Sidang perkara ini dipimpin hakim konstitusi, Arief Hidayat, didampingi dua hakim konstitusi lainnya, yaitu Suhartoyo dan Wahiduddin Adam.
"Jadi, perbaikan permohonan secara tertulis sudah diterima di kepaniteraan. Majelis panel sudah membaca sehingga, tidak perlu disampaikan keseluruhan. Pokok perubahan saja," kata Arief Hidayat, saat sesi persidangan.
Sementara itu, Muhammad Isnur menyampaikan ada lima poin perubahan dari permohonan yang sudah disampaikan.
"Pertama, pembentuk undang-undang melakukan penyelundupan hukum dalam proses perencanaan dan pembahasan perubahan kedua UU KPK," kata Isnur, kepada majelis hakim konstitusi.
Pada berkas permohonan perbaikan, pihaknya mengungkapkan bagaimana modus penyelundupan yang dilakukan oleh pembentuk undang-undang atau dalam hal ini DPR RI.

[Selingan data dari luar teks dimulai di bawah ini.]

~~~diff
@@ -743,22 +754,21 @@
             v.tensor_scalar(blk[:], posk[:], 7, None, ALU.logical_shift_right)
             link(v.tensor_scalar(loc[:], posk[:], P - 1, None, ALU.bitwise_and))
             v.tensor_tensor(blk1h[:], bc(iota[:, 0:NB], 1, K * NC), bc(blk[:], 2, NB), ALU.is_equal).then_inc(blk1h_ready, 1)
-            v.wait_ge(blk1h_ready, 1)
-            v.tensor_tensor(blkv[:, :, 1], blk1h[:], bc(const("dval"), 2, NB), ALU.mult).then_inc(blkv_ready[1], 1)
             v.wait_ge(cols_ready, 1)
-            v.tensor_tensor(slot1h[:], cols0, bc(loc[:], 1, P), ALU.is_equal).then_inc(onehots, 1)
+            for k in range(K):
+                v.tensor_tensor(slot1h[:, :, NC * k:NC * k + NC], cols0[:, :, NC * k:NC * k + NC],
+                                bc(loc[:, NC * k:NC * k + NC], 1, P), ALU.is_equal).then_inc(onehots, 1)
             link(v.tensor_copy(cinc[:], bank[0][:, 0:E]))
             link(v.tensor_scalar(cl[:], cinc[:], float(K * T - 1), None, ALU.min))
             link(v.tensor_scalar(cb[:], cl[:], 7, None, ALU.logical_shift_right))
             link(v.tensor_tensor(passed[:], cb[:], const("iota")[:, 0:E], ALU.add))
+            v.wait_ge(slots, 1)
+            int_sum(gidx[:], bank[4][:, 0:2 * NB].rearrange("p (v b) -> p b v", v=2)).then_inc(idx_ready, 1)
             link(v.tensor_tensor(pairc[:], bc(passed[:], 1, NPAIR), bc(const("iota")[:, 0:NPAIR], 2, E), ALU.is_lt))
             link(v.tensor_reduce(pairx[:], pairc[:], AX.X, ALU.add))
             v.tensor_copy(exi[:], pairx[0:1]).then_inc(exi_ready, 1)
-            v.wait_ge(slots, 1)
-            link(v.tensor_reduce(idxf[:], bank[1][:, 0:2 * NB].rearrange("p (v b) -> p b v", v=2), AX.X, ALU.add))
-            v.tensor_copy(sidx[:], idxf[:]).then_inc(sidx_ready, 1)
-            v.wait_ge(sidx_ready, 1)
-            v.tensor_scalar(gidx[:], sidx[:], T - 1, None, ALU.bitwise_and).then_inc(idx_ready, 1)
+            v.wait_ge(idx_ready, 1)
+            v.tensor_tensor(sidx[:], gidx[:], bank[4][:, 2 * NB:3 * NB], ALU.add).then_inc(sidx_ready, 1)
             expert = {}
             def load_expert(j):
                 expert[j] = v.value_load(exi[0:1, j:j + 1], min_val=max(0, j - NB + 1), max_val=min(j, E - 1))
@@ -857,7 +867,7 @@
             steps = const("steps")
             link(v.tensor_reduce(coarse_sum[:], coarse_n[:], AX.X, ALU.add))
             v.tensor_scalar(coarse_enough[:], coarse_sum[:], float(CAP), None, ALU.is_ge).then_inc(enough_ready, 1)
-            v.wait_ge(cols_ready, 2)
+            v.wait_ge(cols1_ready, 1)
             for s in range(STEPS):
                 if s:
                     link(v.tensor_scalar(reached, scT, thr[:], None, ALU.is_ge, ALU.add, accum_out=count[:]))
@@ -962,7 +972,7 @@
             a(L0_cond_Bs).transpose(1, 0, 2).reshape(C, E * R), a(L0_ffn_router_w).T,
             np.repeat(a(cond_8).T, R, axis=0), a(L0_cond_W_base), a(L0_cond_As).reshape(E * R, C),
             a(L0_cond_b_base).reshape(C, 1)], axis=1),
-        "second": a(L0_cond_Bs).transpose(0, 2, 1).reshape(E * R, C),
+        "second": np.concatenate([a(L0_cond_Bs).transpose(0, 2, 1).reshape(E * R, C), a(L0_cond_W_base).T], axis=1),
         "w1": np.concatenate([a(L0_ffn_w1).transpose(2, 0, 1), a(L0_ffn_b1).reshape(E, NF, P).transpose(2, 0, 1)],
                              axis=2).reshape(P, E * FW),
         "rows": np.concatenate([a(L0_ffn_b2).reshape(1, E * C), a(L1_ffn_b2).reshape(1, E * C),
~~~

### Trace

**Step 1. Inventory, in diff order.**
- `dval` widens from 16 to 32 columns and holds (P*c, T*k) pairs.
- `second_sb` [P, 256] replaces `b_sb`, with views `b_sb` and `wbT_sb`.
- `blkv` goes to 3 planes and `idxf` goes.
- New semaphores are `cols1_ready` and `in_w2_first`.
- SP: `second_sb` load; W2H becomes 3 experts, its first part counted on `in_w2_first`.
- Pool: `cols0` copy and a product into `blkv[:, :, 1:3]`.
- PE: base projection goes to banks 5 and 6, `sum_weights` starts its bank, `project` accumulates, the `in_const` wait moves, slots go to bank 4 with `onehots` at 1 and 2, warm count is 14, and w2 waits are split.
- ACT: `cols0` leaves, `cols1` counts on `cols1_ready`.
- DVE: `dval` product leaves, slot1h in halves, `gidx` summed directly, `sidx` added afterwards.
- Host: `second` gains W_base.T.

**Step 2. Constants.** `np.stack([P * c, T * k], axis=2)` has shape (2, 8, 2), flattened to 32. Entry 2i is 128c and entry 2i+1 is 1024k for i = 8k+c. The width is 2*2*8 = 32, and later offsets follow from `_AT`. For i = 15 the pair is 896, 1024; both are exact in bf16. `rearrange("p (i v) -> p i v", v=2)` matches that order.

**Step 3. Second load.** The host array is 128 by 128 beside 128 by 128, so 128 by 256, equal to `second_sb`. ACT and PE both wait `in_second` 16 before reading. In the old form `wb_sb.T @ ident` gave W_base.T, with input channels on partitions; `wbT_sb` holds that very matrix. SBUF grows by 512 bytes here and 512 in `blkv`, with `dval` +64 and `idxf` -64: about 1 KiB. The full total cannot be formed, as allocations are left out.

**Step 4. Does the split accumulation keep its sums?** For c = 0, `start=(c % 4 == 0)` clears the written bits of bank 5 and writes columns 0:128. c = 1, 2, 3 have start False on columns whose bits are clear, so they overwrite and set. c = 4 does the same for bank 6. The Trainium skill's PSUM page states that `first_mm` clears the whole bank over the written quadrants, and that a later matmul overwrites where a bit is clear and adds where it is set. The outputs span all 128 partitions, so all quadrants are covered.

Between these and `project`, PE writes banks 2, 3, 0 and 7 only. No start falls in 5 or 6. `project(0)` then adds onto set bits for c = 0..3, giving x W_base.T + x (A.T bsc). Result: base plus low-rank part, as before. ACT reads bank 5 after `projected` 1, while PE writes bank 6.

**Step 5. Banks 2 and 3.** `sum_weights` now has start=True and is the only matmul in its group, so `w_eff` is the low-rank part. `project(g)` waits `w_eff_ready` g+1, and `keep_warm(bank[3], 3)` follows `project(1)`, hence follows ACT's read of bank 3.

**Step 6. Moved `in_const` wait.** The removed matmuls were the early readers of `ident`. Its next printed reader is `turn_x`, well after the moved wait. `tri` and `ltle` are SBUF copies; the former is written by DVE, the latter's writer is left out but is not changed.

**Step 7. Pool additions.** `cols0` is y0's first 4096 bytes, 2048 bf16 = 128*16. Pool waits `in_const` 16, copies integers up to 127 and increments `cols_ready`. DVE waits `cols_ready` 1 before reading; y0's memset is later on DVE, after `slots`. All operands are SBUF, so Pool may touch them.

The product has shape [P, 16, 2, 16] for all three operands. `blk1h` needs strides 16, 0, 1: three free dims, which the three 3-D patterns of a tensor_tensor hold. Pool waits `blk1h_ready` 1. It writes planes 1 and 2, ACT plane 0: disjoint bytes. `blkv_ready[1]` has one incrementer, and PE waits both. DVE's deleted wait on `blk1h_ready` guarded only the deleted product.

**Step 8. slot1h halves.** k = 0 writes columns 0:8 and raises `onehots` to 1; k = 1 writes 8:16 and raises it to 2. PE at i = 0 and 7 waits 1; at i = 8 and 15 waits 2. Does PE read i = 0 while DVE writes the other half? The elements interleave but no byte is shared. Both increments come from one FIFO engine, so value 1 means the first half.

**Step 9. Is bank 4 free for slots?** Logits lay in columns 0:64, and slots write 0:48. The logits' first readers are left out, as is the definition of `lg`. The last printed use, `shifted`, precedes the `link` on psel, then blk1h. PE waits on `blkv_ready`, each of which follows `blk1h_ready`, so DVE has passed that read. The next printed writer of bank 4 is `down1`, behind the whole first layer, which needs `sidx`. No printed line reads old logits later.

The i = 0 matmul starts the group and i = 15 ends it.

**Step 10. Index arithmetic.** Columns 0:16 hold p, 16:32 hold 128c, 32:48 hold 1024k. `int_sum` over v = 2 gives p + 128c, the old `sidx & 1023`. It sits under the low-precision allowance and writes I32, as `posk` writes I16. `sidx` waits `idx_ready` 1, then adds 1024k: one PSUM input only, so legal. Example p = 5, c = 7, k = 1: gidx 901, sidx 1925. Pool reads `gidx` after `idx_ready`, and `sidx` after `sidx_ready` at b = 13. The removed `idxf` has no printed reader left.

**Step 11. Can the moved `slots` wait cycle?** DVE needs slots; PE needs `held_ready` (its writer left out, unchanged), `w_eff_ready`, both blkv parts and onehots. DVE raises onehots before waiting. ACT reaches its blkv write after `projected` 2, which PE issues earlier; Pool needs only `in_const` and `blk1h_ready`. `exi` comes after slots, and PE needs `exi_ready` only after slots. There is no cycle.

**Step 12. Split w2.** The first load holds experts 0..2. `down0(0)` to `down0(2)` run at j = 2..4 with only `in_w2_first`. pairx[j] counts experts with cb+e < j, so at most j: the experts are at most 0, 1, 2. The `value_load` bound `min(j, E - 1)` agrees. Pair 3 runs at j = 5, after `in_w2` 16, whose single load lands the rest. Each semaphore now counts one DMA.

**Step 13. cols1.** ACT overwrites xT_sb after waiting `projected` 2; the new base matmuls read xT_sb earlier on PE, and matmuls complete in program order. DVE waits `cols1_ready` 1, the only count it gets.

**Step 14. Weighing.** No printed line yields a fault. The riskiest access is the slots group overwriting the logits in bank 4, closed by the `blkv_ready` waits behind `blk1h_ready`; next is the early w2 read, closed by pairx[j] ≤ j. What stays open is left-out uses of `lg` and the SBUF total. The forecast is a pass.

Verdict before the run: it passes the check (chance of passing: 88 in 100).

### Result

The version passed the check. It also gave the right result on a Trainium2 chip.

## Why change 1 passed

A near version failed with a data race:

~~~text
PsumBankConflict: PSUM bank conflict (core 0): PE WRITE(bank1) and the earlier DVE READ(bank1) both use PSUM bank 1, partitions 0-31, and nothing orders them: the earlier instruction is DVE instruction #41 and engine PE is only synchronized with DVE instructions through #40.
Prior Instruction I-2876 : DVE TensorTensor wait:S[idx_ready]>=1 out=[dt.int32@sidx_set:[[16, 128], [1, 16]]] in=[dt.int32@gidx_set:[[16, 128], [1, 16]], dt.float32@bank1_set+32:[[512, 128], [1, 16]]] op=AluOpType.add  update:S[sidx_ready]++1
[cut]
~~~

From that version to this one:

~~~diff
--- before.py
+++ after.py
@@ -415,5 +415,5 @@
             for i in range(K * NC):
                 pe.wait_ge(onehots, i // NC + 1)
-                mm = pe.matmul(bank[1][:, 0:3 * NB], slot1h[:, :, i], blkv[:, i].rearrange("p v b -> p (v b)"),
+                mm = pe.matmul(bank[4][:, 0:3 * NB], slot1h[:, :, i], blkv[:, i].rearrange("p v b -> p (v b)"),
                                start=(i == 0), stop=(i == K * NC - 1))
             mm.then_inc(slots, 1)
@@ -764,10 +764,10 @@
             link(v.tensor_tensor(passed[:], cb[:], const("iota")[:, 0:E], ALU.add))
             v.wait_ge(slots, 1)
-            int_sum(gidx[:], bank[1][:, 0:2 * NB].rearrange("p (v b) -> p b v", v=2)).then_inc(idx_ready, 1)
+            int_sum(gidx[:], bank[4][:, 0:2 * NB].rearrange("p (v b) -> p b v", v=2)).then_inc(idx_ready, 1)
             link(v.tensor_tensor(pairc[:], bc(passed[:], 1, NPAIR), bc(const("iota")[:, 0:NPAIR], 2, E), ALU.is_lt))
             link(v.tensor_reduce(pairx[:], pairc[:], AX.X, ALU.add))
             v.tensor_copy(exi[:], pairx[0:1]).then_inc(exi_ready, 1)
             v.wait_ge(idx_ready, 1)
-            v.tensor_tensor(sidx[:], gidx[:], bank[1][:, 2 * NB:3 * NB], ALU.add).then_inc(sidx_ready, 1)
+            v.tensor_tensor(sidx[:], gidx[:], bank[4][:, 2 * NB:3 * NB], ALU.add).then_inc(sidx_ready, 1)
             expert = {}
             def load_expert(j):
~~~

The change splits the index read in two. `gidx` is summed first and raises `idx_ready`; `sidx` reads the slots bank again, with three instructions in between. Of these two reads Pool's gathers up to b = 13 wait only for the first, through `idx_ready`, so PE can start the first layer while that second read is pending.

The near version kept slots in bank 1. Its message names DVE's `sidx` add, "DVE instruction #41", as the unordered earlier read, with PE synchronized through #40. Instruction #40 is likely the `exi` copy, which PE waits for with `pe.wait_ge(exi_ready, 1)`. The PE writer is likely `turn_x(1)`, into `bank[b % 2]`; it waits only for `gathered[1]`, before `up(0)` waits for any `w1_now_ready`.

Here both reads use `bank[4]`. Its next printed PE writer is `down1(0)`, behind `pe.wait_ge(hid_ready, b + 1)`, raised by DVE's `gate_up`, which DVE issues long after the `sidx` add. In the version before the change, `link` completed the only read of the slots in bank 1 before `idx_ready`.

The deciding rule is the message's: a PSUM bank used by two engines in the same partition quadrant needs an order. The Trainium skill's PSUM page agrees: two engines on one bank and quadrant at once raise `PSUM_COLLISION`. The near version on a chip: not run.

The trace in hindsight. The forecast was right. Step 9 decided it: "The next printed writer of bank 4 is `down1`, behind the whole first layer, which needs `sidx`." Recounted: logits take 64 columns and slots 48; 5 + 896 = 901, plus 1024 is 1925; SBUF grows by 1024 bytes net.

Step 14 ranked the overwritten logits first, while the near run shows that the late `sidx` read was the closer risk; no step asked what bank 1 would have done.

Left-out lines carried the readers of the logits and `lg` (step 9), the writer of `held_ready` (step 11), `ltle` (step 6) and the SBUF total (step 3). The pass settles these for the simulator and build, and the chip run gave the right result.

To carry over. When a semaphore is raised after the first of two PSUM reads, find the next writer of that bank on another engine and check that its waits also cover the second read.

"Kami membuatkan chart atau diagram pembahasan yang tidak lebih dari 14 hari," kata dia.
Selain membeberkan modus penyelundupan hukum berupa terbitkannya UU KPK hasil revisi, dia membeberkan soal pembentukan aturan itu yang tidak partisipatif.
Dalam hal ini, kata dia, DPR RI tidak melibatkan KPK dan perwakilan elemen masyarakat selama proses pembahasan UU tersebut.

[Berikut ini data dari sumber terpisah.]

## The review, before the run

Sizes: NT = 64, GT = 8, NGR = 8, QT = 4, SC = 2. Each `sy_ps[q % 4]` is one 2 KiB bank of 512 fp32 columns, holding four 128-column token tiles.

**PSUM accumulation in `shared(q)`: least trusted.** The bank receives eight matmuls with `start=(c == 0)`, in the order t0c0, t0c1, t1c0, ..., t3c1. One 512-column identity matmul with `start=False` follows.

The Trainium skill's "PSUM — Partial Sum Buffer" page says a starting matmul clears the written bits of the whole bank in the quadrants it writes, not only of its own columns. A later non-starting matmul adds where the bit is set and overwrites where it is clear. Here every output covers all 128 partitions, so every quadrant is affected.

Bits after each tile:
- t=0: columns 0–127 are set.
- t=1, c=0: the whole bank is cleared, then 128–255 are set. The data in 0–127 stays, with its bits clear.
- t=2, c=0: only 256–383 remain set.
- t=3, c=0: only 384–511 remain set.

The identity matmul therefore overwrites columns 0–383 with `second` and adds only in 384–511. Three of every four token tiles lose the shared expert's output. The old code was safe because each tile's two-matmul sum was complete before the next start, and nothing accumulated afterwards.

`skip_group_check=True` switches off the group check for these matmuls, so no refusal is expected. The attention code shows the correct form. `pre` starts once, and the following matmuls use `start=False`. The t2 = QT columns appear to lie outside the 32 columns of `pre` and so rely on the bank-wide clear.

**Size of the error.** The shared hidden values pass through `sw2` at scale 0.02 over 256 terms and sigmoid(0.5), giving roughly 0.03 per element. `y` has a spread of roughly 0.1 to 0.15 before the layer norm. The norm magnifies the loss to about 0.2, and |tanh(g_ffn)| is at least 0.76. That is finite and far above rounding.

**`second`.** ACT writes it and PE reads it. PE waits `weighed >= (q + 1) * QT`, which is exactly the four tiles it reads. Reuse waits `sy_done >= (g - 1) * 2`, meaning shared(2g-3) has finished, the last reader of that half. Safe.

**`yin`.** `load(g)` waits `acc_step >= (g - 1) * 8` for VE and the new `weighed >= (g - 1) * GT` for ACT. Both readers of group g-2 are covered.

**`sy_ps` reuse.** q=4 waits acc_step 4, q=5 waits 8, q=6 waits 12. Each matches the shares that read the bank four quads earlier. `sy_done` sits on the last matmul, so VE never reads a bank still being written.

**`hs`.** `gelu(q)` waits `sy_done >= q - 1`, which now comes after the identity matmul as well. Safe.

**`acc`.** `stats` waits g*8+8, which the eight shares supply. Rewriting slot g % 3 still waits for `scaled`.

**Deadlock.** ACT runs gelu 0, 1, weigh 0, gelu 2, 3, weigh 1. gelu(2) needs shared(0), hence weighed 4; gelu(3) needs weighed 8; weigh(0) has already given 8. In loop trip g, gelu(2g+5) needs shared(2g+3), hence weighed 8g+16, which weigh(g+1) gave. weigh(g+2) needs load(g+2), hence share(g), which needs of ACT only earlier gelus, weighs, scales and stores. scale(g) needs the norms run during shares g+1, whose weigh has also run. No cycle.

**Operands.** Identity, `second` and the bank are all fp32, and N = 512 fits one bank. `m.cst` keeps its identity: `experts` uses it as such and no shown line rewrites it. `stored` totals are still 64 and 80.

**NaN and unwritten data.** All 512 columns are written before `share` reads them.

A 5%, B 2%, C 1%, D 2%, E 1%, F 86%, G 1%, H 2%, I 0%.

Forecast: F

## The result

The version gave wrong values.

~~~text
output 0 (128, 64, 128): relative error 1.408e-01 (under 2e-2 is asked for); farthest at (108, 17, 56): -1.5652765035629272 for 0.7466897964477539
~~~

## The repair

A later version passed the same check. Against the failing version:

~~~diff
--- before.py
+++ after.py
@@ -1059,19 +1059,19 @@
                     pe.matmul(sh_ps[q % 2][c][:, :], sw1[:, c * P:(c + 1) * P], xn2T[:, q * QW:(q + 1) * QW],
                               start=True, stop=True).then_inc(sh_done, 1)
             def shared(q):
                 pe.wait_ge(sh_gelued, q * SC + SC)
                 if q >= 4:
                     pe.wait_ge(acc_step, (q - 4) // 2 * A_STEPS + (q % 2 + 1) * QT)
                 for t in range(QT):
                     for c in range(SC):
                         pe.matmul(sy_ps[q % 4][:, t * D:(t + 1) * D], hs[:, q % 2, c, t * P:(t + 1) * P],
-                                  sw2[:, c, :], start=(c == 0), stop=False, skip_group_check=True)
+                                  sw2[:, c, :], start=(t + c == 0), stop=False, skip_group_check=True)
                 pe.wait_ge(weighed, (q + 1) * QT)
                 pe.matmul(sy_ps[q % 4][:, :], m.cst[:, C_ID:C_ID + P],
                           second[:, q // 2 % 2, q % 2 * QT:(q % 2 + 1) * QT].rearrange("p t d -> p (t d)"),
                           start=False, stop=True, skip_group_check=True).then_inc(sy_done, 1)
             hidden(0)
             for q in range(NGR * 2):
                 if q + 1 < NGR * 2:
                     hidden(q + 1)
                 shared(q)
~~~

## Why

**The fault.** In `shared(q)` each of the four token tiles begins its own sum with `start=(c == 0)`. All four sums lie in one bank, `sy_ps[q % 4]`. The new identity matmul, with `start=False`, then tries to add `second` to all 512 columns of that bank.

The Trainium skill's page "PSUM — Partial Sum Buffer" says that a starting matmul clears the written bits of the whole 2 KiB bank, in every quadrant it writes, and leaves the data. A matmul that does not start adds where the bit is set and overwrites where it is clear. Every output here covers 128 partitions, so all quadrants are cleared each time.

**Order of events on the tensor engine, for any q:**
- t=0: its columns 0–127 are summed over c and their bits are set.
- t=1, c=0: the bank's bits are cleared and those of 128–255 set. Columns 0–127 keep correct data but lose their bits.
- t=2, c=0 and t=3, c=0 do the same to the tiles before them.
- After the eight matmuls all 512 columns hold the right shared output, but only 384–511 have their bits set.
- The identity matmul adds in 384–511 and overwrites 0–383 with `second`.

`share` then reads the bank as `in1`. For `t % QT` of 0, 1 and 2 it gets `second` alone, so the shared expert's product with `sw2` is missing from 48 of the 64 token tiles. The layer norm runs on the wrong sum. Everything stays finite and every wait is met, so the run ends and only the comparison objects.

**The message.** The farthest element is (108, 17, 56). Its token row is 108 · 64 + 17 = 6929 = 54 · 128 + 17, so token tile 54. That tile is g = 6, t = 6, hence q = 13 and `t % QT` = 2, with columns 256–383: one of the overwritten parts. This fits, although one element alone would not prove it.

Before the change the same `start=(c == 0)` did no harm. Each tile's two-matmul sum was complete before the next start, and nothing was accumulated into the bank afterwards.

Lalu, pada saat pengambilan keputusan pengesahan UU, dia melanjutkan, sidang paripurna tidak kuorum.
Terakhir, pihaknya menemukan fakta bahwa pembentuk undang-undang menggunakan naskah akademik fiktif yang tidak memenuhi syarat perencanaan perubahan kedua UU KPK.

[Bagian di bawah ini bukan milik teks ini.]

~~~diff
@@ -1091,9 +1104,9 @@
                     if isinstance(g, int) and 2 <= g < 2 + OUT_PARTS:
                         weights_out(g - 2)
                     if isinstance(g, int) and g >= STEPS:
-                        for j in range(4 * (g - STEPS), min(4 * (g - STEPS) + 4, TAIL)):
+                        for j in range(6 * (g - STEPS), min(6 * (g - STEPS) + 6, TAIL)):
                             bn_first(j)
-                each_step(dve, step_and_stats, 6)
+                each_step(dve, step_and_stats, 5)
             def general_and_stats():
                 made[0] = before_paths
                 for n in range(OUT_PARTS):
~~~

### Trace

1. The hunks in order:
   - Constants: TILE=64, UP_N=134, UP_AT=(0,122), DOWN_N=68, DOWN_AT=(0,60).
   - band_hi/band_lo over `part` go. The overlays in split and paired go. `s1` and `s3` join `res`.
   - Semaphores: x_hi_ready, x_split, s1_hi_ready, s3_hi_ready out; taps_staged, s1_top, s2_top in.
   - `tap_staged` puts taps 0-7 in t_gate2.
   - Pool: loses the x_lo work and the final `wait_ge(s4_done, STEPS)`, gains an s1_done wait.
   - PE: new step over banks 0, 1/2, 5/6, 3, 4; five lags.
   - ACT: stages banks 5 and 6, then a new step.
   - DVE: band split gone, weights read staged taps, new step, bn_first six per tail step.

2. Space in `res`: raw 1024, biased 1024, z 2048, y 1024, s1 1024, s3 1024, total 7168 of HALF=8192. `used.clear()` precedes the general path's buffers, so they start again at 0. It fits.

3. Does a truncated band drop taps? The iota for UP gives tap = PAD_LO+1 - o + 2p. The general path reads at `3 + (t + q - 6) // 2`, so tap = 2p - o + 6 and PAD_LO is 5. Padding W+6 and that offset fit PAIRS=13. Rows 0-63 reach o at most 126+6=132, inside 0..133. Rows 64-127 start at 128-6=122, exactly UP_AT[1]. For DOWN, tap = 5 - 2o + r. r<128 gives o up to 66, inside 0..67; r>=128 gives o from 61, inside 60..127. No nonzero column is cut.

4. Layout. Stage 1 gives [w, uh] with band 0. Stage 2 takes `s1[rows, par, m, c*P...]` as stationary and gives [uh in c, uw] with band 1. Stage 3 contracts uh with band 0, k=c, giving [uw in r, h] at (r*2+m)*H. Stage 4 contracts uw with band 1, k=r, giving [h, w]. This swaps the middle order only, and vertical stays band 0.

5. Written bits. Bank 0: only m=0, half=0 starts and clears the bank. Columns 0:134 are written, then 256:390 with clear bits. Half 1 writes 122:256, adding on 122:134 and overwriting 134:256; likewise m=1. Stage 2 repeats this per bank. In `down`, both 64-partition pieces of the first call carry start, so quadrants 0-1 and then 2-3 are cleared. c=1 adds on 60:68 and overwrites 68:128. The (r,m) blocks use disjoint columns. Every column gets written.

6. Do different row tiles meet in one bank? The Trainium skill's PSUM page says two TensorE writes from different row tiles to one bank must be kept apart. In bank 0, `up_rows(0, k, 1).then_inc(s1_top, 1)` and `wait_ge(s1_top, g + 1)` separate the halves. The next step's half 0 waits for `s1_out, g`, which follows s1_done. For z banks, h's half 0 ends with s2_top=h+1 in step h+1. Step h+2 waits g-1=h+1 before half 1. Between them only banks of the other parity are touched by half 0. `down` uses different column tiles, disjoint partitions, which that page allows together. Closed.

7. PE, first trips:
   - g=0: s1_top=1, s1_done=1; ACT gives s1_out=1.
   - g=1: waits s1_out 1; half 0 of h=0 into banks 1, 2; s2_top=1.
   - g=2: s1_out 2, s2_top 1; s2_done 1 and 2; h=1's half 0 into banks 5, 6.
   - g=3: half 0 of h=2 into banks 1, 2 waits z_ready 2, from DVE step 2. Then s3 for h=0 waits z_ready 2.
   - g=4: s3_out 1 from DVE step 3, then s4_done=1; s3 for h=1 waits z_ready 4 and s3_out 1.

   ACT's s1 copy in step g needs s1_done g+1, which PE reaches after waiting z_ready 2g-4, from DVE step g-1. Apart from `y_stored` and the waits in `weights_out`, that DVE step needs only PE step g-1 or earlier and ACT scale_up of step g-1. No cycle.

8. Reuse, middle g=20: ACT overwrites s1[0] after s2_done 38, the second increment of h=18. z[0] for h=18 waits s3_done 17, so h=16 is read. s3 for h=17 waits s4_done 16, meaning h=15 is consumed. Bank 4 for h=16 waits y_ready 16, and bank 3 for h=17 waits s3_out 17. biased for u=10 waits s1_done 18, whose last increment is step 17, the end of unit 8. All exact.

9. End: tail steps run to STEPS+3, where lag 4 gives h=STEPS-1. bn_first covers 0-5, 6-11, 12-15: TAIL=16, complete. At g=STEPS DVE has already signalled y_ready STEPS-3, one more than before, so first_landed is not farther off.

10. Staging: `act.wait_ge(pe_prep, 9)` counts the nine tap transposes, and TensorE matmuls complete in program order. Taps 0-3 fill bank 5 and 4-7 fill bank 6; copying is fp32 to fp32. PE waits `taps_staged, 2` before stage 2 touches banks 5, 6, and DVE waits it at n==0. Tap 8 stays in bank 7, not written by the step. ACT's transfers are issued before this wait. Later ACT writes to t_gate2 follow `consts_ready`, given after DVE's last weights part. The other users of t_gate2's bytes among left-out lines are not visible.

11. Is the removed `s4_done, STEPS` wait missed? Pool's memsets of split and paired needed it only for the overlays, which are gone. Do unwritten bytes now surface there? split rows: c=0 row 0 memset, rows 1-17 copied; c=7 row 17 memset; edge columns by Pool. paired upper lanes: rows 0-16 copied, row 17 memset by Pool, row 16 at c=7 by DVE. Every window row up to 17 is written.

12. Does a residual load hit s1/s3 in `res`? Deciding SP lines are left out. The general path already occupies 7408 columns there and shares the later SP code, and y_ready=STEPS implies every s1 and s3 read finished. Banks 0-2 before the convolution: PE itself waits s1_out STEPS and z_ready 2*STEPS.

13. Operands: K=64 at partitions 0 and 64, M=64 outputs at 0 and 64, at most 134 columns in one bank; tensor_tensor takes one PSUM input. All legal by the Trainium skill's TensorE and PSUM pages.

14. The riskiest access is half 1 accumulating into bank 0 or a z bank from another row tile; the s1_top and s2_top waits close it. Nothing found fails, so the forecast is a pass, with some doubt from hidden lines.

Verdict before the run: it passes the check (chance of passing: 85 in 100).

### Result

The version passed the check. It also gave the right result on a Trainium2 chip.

"Kami menemukan fakta di halaman 1, 2 naskah akademik 2019 di halaman 3 sampai berikutnya menggunakan naskah akademik 2011," ungkapnya.
Semua temuan adanya dugaan penyelundupan hukum itu, kata dia, dilengkapi bukti-bukti pendukung.
"Kami sudah kumpulkan video bukti sesuai saran yang mulia," kata dia.
Mengingat adanya dugaan cacat formil selama proses pembentukan UU itu, dia mengharapkan, agar UU KPK hasil revisi dinyatakan tidak berlaku.